Maximize Trapezoid Area with 3 Equal Sides | Leprofece Answer

[MarkFL]

Here is the question:

Between all the trapezoids that have three equal sides, to determine which has the maximum area.?

Answer: the regular semi-hexagon.

You must demonstrate or show it.

I have posted a link there to this topic so the OP can see my work.

 

[MarkFL]

Hello leprofece,

Let's first draw a diagram:

View attachment 1655

The area $A$ of the trapezoid is the area of the middle rectangle and the areas of the right triangles on either side:

\(\displaystyle A=hs+2\left(\frac{1}{2}hs\cos(\theta) \right)=hs\left(1+\cos(\theta) \right)\)

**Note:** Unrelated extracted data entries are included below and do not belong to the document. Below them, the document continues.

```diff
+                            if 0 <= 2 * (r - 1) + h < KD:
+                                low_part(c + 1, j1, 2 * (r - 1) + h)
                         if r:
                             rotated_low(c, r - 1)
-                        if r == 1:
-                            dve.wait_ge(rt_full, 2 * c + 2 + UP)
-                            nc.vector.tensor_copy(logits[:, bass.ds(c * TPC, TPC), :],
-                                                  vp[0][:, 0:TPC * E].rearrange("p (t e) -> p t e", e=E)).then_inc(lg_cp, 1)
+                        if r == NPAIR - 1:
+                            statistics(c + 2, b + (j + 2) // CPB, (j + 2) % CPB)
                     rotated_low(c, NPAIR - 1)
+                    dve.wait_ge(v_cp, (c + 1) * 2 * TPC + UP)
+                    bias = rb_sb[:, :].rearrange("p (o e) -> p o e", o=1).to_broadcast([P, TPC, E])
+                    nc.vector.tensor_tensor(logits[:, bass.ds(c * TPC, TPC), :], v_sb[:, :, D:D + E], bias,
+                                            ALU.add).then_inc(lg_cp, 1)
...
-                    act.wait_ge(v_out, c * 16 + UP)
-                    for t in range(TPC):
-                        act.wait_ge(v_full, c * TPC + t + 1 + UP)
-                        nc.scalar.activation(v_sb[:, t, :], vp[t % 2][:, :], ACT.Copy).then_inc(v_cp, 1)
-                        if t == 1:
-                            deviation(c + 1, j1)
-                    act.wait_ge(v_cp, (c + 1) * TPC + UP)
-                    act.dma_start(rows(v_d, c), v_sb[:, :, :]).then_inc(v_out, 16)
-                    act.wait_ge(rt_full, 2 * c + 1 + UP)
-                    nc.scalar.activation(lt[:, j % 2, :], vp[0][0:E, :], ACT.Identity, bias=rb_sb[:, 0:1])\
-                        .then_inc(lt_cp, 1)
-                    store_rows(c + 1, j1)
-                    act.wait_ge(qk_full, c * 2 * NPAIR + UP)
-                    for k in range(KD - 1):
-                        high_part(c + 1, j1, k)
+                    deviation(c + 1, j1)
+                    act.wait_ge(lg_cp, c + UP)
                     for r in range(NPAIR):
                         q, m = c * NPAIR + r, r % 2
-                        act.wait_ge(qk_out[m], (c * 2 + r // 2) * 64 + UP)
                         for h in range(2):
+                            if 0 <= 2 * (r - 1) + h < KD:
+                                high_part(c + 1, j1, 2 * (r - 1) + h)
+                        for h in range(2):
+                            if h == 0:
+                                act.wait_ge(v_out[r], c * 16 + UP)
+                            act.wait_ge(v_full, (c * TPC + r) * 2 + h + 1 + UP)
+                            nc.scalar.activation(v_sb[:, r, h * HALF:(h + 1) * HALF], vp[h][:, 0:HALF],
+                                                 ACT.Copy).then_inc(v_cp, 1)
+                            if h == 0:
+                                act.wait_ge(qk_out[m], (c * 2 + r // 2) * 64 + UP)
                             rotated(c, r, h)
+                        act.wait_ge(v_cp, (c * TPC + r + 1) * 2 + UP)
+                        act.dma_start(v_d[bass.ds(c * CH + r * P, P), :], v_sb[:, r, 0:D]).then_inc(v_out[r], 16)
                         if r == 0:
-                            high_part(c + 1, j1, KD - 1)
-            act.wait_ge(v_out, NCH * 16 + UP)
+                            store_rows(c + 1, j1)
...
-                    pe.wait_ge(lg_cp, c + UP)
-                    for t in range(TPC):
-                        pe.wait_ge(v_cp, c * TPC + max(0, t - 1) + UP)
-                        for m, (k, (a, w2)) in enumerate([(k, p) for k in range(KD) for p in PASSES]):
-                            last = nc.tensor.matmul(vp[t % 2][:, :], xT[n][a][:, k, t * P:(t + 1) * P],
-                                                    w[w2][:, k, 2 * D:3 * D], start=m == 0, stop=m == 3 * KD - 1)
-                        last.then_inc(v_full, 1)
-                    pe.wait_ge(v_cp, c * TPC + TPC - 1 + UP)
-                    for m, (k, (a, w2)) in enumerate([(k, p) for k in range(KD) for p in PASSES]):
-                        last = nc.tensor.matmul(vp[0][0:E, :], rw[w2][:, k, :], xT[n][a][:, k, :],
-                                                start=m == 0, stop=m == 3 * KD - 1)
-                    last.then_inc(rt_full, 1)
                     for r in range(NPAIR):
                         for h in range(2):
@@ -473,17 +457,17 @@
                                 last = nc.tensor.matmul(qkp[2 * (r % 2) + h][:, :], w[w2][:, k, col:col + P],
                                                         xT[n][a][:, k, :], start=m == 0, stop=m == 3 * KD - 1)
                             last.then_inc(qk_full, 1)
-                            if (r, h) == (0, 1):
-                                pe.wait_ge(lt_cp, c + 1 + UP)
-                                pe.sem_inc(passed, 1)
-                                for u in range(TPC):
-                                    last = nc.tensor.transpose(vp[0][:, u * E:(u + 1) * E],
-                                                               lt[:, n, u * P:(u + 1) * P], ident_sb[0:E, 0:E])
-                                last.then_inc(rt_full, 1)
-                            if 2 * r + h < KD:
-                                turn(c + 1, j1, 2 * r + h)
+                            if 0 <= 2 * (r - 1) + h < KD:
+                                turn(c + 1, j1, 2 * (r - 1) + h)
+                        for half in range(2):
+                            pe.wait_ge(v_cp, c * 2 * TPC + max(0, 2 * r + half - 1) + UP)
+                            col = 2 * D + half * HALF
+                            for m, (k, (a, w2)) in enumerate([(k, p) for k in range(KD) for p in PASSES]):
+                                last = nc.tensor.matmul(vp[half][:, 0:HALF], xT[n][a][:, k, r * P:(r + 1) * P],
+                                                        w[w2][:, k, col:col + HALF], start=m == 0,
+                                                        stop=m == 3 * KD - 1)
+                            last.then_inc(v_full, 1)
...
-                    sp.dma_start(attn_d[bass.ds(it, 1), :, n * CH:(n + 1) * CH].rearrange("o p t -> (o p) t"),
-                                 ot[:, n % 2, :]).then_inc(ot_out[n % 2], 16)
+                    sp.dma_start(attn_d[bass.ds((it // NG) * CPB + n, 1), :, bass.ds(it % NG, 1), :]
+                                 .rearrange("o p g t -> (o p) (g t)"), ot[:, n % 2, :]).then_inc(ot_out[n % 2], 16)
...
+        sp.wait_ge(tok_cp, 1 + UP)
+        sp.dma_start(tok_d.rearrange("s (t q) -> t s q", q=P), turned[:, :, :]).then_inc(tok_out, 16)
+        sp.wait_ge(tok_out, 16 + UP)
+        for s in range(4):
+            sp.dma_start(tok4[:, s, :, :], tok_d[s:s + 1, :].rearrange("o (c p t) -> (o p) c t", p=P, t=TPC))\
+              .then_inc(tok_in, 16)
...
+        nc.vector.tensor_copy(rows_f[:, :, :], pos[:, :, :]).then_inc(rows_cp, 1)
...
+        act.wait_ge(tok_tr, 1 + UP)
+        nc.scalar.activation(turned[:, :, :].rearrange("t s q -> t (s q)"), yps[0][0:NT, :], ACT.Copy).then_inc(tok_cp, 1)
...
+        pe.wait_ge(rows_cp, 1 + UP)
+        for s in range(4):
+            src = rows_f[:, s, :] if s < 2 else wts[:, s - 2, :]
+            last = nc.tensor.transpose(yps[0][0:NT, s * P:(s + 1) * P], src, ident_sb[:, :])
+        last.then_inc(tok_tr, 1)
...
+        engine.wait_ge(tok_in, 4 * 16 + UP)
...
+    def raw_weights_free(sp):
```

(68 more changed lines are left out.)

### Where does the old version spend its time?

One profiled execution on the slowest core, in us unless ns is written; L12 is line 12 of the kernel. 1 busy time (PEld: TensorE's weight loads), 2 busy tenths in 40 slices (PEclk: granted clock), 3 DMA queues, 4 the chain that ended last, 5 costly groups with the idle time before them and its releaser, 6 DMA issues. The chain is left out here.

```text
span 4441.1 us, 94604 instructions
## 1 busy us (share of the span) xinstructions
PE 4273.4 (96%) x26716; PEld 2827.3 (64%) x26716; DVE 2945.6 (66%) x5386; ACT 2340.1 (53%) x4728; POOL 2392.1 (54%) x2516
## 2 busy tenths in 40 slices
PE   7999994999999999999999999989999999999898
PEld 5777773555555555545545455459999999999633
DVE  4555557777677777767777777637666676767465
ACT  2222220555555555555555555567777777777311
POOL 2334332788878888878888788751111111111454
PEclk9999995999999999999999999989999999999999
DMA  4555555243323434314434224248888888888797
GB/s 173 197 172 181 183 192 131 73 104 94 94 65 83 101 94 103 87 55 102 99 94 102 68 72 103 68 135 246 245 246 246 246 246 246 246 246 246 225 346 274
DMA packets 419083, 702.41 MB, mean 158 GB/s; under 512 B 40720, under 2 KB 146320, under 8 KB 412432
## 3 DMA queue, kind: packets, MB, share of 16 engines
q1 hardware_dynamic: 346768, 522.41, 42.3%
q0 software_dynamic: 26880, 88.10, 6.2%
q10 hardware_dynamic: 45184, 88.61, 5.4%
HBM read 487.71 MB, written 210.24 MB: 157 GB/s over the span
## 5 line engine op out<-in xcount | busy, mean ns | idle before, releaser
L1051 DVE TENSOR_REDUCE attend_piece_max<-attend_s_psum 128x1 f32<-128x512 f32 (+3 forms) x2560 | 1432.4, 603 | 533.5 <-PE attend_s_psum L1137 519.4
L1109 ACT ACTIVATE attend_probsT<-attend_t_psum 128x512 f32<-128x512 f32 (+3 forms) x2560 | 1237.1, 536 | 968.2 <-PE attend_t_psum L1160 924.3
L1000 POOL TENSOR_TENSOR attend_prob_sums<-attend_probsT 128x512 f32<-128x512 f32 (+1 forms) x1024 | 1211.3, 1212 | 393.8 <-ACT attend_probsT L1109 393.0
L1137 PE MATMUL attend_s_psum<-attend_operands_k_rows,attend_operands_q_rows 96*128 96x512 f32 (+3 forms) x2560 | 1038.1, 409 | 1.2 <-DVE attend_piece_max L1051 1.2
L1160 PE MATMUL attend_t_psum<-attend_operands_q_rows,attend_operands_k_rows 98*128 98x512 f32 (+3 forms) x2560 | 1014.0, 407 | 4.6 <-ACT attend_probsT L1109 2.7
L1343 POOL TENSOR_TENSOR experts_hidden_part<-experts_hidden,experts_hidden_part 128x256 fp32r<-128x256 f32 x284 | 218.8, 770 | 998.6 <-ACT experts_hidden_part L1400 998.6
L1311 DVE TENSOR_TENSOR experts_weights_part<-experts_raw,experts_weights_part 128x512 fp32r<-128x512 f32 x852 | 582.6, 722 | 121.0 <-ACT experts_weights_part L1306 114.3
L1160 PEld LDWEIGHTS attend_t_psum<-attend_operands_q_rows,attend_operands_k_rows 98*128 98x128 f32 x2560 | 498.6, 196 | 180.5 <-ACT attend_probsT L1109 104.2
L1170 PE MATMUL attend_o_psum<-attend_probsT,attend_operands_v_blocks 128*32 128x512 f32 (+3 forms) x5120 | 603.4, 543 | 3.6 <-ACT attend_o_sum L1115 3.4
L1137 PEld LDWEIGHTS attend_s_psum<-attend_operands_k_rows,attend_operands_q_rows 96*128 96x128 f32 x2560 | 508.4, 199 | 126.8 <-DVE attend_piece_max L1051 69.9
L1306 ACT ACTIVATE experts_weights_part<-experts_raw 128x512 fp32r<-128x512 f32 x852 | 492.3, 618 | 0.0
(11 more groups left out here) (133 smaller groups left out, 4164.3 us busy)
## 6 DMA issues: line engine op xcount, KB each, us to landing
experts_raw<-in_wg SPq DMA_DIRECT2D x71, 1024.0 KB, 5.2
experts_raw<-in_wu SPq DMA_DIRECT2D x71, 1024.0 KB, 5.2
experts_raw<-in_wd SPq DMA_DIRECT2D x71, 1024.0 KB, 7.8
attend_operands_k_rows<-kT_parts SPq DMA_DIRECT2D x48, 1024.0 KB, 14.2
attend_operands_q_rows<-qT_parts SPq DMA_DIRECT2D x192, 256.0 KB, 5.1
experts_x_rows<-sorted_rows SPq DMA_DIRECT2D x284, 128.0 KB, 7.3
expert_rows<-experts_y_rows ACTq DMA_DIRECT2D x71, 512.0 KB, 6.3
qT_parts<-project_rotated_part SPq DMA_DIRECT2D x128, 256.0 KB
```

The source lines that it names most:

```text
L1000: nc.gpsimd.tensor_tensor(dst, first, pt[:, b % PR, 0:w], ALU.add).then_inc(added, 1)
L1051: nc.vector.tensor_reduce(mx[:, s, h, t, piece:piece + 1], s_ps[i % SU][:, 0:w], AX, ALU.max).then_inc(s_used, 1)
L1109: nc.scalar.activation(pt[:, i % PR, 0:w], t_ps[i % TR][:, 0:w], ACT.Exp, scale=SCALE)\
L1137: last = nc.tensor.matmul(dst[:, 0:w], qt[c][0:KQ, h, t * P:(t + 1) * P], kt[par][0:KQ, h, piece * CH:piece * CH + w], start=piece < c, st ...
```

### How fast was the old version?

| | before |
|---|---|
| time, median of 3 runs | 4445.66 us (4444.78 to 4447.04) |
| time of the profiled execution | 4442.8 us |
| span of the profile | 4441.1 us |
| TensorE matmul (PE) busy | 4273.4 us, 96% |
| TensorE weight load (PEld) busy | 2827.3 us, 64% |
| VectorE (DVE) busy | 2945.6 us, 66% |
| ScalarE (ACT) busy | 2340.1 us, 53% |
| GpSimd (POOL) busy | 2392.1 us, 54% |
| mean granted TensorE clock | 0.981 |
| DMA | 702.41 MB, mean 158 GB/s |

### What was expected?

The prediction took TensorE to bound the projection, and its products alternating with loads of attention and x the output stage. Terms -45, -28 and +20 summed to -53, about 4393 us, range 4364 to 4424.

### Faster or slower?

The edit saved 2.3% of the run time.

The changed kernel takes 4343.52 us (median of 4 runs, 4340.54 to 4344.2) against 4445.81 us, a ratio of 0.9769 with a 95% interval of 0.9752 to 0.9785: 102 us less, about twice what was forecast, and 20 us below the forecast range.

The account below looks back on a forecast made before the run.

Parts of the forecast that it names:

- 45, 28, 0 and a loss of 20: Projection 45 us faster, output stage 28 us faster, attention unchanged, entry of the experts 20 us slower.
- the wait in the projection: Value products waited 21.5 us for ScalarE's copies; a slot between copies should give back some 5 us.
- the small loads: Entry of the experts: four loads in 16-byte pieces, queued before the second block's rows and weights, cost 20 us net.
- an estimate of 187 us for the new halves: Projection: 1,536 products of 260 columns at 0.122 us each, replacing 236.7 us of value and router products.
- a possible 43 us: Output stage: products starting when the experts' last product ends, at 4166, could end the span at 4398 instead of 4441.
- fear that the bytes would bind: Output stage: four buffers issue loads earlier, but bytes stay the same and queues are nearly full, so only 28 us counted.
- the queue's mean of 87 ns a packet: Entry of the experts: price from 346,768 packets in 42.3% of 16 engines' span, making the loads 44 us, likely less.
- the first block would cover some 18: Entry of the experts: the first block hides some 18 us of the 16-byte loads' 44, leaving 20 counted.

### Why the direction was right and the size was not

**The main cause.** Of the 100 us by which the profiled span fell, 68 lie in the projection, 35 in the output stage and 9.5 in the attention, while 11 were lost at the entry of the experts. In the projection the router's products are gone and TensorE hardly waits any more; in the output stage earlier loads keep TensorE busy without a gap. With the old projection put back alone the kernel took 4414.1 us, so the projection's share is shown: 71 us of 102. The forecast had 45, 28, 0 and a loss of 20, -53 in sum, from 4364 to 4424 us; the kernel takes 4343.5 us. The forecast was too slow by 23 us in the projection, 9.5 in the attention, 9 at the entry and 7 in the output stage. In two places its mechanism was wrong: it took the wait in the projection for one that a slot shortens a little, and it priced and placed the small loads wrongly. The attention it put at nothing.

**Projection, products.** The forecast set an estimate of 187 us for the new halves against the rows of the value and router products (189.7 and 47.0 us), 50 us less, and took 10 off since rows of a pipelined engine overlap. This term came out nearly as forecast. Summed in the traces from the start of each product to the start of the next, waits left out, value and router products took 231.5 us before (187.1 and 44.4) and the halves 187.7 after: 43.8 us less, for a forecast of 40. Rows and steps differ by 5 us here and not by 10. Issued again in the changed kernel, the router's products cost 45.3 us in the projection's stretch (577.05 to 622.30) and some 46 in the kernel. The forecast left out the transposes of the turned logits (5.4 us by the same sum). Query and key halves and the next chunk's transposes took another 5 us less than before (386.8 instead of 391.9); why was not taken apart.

Now we have \(\displaystyle h=s\sin(\theta)\) hence:

\(\displaystyle A(\theta)=s^2\sin(\theta)\left(1+\cos(\theta) \right)\)

Differentiating with respect to $\theta$ and equating the result to zero, we find:

\(\displaystyle A'(\theta)=s^2\left(-\sin^2(\theta)+\cos(\theta)\left(1+\cos(\theta) \right) \right)=s^2\left(2\cos^2(\theta)+\cos(\theta)-1 \right)=s^2\left(2\cos(\theta)-1 \right)\left(\cos(\theta)+1 \right)=0\)

Since $0<s$, and $0\le\theta<\pi$ this implies:

\(\displaystyle \cos(\theta)=\frac{1}{2}\,\therefore\,\theta=\frac{\pi}{3}\)

Using the first derivative test, we find:

\(\displaystyle A'(0)=2s^2>0\)

\(\displaystyle A'\left(\frac{\pi}{2} \right)=-s^2<0\)

Thus we conclude the critical value \(\displaystyle \theta=\frac{\pi}{3}\) is at a maximum for the area, and we can easily see this gives us a trapezoid that is a semi-hexagon.